Massacre em Suzano: Para especialistas, mais armas só trazem mais mortes
O crime cometido por dois jovens em uma escola pública de Suzano (SP), na manhã de ontem, alimenta argumentos de defensores e opositores da facilitação do porte e posse de armas. Especialistas em segurança pública ouvidos pelo UOL afirmam que, caso Guilherme Taucci Monteiro, 17, e Luiz Henrique de Castro, 25, tivessem acesso a mais armas, a tragédia seria maior.
"O fato de só um ter um revólver, mostra a dificuldade que eles [os assassinos] têm de acessar armamento. Aí a conta é muito simples: quanto mais você tem arma, mais homicídios acontecem, porque o poder de letalidade aumenta", diz Samira Bueno, diretora-executiva do Fórum Brasileiro de Segurança Pública.
"Tanto eles não tinham acesso fácil, que precisaram encontrar soluções alternativas", comenta, fazendo referência à besta (arma com flechas e gatilho para disparo) e a uma machadinha usadas pelos assassinos. Uma das vítimas foi até o hospital com a machadinha cravada no ombro direito.
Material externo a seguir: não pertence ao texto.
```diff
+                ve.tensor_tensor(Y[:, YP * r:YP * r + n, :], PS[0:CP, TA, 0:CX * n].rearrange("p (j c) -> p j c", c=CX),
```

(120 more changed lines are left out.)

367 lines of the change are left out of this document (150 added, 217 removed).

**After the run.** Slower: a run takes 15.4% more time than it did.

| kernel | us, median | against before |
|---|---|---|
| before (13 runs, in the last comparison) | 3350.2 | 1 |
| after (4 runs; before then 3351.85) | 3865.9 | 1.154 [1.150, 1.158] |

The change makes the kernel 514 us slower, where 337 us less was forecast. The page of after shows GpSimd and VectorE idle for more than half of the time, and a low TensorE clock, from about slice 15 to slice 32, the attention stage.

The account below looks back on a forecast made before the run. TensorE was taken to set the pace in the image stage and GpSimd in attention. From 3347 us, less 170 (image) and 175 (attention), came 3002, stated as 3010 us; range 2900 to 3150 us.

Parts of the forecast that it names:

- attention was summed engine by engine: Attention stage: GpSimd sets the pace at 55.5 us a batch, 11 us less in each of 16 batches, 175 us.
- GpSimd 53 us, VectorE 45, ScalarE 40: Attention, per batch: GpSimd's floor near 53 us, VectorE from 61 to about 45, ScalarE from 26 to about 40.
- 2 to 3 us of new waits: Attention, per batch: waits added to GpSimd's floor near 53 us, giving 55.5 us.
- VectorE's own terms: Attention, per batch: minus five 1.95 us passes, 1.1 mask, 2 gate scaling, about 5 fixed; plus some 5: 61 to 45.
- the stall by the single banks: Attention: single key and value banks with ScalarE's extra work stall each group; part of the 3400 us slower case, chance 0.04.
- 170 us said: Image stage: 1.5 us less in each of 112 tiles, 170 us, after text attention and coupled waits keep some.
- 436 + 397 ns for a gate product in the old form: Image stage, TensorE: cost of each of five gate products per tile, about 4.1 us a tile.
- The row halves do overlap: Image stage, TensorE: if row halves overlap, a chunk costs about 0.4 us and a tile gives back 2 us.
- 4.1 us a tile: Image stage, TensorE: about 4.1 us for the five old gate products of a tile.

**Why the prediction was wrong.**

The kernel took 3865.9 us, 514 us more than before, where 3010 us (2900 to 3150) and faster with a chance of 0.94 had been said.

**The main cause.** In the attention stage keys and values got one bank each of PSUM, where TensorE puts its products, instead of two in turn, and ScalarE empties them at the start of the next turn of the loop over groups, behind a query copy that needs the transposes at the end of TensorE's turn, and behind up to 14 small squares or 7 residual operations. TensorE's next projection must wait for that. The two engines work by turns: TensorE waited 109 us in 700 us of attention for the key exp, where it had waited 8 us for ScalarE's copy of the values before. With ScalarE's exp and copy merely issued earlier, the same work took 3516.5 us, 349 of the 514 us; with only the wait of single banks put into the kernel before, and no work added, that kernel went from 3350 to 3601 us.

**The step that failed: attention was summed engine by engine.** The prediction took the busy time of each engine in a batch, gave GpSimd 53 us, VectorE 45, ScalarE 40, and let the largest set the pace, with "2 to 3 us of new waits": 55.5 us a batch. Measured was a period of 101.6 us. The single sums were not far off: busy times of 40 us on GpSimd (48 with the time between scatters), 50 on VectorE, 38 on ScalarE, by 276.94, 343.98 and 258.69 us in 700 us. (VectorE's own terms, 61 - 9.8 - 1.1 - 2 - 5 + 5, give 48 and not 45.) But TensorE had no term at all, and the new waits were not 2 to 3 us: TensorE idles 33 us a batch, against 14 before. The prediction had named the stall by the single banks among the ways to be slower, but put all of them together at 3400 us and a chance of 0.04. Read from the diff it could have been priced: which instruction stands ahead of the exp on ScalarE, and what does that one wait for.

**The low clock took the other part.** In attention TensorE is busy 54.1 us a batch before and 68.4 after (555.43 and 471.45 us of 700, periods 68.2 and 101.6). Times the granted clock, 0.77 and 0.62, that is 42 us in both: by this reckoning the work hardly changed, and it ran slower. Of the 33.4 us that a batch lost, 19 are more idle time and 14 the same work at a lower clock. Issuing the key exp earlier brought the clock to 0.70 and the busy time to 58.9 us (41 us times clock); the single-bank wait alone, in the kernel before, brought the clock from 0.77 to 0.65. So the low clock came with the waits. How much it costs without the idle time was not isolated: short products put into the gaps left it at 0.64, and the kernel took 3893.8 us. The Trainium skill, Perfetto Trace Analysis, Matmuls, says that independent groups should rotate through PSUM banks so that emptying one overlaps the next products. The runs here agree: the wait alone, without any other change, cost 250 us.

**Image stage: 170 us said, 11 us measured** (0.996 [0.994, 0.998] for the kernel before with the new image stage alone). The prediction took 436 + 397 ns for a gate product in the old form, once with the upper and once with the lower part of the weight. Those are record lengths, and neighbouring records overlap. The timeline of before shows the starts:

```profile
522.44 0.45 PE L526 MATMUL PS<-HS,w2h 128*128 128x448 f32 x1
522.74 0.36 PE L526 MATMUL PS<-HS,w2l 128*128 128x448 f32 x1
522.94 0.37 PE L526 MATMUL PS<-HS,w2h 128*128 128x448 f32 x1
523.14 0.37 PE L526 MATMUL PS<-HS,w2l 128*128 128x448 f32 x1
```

Ao todo, oito pessoas morreram executadas pelos jovens, que se mataram após atacar funcionários e alunos. Eles detinham uma pistola calibre 38, uma besta, uma machadinha e um arco e flecha.
"Política desarmamentista fracassou", diz senador
Nas redes sociais e em entrevistas à imprensa, o senador Major Olímpio (PSL-SP) manifestou que a "política desarmamentista fracassou". Para ele, reconhecido defensor da liberalização das armas, se houvesse cidadãos armados no interior da escola, como professores, "a tragédia seria minimizada".
O argumento usado pelo senador é o de que armas clandestinas circulam pelo Brasil e são usadas para esse tipo de crime, como explicou em entrevista à Folha. Ainda não se sabe a origem do armamento usado no episódio de Suzano.
Ilona Szabó, diretora-executiva do Instituto Igarapé, discorda de Major Olímpio e chama de "fazer justiça com a própria mão" a possibilidade de armar a população.
Tem um equívoco muito grande hoje de parte de nossos representantes quererem que a gente vire assassinos em potencial. Não somos nós cidadãos que temos que fazer justiça com as próprias mãos. Precisamos de um governo, de representantes eleitos, cumprindo uma agenda de segurança pública que proteja os cidadãos. Isso é obrigação número um de governantes eleitos num estado democrático de direito, e não terceirizar essa responsabilidade para nós.
Ilona Szabó, diretora-executiva do Instituto Igarapé
A comparação com os Estados Unidos é inevitável para os pesquisadores. O país é palco de dezenas de ataques com armas mensalmente - um número sem precedentes em qualquer país no mundo. Lá, os requisitos para se comprar armas são bem mais flexíveis do que no Brasil, e o debate para a mudança da legislação reacende a cada novo ataque.
"A gente vê que esses casos são muito mais comuns e frequentes lá, quase semanais, pelo simples fato de que você tem nos EUA um acesso muito maior a armas de fogo do que em qualquer lugar no Brasil", argumenta Bruno Langeani, especialista em segurança pública do Instituto Sou da Paz.
Mudanças recentes na legislação brasileira
Em janeiro, pouco após tomar posse, o presidente Jair Bolsonaro assinou um decreto que alterou a regulamentação do Estatuto do Desarmamento, facilitando a posse de armas no Brasil.
Segundo o decreto, cidadãos podem manter armas de fogo em casa, desde que tenham feito um curso para manejar arma, tenham mais de 25 anos, ocupação lícita e sem antecedentes criminais.
Para Szabó, a mudança não acarreta necessariamente em um risco de aumento de crimes como o de hoje. "A gente pode ter uma posse responsável sem impacto grandioso na violência. Depende muito de como o Estado vai enfrentar essa questão, se haverá controle para as armas não pararem em mãos erradas", diz.
Ela lembra da apreensão, realizada ontem, de 117 fuzis encontrados na casa de um amigo do suspeito de matar a vereadora Marielle Franco. Ronnie Lessa, acusado pelo crime, era ex-policial militar. "As armas nascem legais, são compradas legalmente e passam para a ilegalidade", diz.